= DJ Umami =

Filipina-American DJ

Ieanna Cruz, known professionally as DJ Umami, is a Filipina American deejay who has held residencies playing for the Golden State Warriors and the San Francisco Giants. She is known for her sets that focus on regional hits and artists, such as "Blow the Whistle" by Too $hort. DJ Umami is a founding member of The Peaches Crew, an all female-identified group of dee jays from the San Francisco Bay Area. As dee jaying is dominated by men, DJ Umami is noted not only as an accomplished woman in the field but also a cultural influencer in the Bay Area.

== Early life ==
DJ Umami was born and raised in East San Jose, California.

== Career ==
A lifelong music fan, DJ Umami was mentored by Paolo "Cutso" Bello, a fellow dee jay from San Jose.

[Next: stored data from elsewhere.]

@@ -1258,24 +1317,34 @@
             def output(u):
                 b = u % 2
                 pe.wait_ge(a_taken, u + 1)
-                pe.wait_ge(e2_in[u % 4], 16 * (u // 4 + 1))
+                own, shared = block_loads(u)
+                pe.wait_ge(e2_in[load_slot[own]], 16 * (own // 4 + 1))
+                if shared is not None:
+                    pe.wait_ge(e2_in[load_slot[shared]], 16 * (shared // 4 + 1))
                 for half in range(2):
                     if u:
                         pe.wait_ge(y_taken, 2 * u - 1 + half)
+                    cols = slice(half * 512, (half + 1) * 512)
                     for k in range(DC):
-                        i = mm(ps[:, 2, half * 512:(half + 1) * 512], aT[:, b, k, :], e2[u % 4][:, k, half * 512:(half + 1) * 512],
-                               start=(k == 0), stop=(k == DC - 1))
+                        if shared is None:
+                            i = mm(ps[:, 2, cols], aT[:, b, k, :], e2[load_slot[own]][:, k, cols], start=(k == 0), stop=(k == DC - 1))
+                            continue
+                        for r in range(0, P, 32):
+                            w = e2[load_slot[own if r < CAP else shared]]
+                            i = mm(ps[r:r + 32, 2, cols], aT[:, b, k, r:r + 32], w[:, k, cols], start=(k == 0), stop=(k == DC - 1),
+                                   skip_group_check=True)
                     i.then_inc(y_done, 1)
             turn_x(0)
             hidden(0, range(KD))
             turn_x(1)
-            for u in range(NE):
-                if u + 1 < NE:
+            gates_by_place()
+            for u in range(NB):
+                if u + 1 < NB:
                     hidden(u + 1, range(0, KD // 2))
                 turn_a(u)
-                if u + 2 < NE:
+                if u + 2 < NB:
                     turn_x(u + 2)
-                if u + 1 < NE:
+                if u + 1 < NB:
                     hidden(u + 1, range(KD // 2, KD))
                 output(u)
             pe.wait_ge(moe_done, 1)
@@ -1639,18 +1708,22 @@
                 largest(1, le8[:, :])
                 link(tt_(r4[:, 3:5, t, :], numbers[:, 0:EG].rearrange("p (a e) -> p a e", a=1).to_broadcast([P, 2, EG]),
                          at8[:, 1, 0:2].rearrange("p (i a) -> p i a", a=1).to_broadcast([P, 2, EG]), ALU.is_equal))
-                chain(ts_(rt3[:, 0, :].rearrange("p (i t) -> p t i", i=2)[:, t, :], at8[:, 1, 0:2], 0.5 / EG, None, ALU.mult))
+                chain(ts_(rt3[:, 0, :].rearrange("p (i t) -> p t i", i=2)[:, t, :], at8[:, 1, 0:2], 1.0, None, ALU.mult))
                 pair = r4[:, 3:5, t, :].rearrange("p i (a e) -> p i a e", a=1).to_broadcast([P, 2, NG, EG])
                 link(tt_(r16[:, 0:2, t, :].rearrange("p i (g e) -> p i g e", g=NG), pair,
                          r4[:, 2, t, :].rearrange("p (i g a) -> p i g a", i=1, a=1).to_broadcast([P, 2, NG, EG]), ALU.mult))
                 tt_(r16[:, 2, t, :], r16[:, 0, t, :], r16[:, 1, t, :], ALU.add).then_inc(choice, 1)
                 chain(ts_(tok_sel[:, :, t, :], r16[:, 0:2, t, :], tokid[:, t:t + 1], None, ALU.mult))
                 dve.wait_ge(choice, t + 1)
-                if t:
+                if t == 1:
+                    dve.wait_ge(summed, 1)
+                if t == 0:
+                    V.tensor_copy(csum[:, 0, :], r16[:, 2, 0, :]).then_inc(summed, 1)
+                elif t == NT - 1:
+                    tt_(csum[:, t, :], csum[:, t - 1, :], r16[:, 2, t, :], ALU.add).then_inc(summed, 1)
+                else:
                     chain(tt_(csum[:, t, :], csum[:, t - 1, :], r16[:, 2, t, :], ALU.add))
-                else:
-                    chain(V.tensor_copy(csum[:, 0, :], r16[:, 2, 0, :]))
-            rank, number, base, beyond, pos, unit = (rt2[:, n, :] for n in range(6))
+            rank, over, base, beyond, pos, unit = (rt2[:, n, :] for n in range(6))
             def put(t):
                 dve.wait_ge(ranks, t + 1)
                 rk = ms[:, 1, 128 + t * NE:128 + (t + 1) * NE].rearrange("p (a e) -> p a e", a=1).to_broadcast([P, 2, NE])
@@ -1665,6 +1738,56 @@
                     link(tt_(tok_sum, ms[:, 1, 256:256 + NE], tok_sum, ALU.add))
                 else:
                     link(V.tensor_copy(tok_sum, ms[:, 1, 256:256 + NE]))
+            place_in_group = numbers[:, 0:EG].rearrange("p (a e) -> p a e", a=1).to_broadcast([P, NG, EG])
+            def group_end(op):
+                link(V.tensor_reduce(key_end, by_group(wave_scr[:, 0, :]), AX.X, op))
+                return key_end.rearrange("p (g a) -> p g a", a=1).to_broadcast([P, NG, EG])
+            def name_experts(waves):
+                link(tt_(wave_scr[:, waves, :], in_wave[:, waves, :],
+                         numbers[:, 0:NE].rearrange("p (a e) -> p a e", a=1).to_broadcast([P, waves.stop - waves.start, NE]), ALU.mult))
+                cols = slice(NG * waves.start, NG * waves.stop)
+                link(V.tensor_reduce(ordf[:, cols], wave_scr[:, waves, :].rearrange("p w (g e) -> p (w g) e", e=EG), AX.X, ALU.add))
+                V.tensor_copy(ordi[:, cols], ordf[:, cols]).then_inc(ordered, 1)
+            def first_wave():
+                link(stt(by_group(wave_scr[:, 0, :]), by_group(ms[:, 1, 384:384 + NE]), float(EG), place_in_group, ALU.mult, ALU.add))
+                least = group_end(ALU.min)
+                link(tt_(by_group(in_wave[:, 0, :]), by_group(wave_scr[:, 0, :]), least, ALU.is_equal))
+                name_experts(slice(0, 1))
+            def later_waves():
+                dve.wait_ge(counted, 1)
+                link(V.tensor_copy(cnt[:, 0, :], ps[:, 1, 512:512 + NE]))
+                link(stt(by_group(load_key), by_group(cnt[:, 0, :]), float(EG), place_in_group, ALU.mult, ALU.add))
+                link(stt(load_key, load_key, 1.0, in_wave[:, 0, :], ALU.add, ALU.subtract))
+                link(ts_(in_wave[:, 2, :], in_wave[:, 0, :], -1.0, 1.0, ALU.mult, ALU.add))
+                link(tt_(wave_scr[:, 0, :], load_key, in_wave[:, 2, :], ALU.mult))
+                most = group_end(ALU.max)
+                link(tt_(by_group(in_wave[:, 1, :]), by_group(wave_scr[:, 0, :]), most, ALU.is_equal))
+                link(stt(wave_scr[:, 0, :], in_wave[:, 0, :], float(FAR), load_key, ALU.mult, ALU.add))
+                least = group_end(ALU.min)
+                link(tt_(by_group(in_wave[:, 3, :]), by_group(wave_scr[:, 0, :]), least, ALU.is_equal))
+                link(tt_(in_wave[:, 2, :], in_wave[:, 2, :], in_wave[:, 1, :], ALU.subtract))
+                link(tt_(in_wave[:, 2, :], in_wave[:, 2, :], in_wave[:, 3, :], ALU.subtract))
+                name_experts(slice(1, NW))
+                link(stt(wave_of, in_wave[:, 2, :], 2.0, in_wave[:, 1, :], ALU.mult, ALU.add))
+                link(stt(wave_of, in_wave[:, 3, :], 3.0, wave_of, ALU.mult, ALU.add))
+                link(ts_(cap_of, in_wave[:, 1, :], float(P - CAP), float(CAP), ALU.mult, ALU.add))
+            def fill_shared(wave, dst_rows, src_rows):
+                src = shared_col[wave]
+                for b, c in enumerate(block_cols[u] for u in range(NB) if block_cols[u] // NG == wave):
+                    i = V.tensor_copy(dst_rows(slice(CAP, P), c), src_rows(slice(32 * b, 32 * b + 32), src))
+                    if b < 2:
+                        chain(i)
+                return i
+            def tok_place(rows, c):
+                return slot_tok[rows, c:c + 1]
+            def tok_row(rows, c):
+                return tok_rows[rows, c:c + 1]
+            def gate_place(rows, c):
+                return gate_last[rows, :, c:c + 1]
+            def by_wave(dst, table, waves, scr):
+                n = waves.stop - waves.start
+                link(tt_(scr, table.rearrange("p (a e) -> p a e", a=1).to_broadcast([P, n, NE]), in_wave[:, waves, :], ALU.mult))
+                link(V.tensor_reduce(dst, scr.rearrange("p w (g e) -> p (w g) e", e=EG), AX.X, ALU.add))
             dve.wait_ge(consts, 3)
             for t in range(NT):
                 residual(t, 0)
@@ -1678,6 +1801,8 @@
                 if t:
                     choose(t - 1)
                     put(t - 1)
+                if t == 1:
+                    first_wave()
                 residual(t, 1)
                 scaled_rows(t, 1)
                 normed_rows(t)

In 2009, Germel Boado (“G-Wrex”) invited DJ Umami to spin at a party; she declined at first until she finally accepted on May 15 that same year. Initially, DJ Umami performed using her first name. However, shortly after her first professional gig, she chose the name "Umami," after a friend suggested that she might like umami, the Japanese spice.

An early break came when DJ Umami spun at the Nike Women's half marathon in San Francisco before 20,000+ people. She also performed at Skylark in San Francisco.

In 2012, DJ Umami started working part-time as a rotating DJ for the Golden State Warriors. Four years later, she left her full-time job in tech sales in order to pursue music full-time. After he left his role with the Warriors, Marco Nicola invited DJ Umami to work weekends for the San Francisco Giants when he took a new role there in 2019. The team was looking for a high energy DJ post-COVID-19. DJ Umami became a resident DJ for the Giants, where she performs sets in right center field at Oracle Park during home games. She is known for playing Bay Area favorites, such as Blow The Whistle by Too $hort, and not traditional ballpark songs, like "Take Me Out to the Ballgame," in order to generate energy in the park.

In addition to her work for the San Francisco Giants, DJ Umami has opened for musicians Questlove and Anderson.Paak.

=== The Peaches Crew ===
DJ Umami is a founding member of The Peaches Crew, a multi-ethnic and multi-racial all-women's DJ group based in the San Francisco Bay Area. The group was formally established in 2009.

== Personal life ==
DJ Umami's parents immigrated to the United States from the Philippines, and her parents have helped her raise her two sons in Oakland.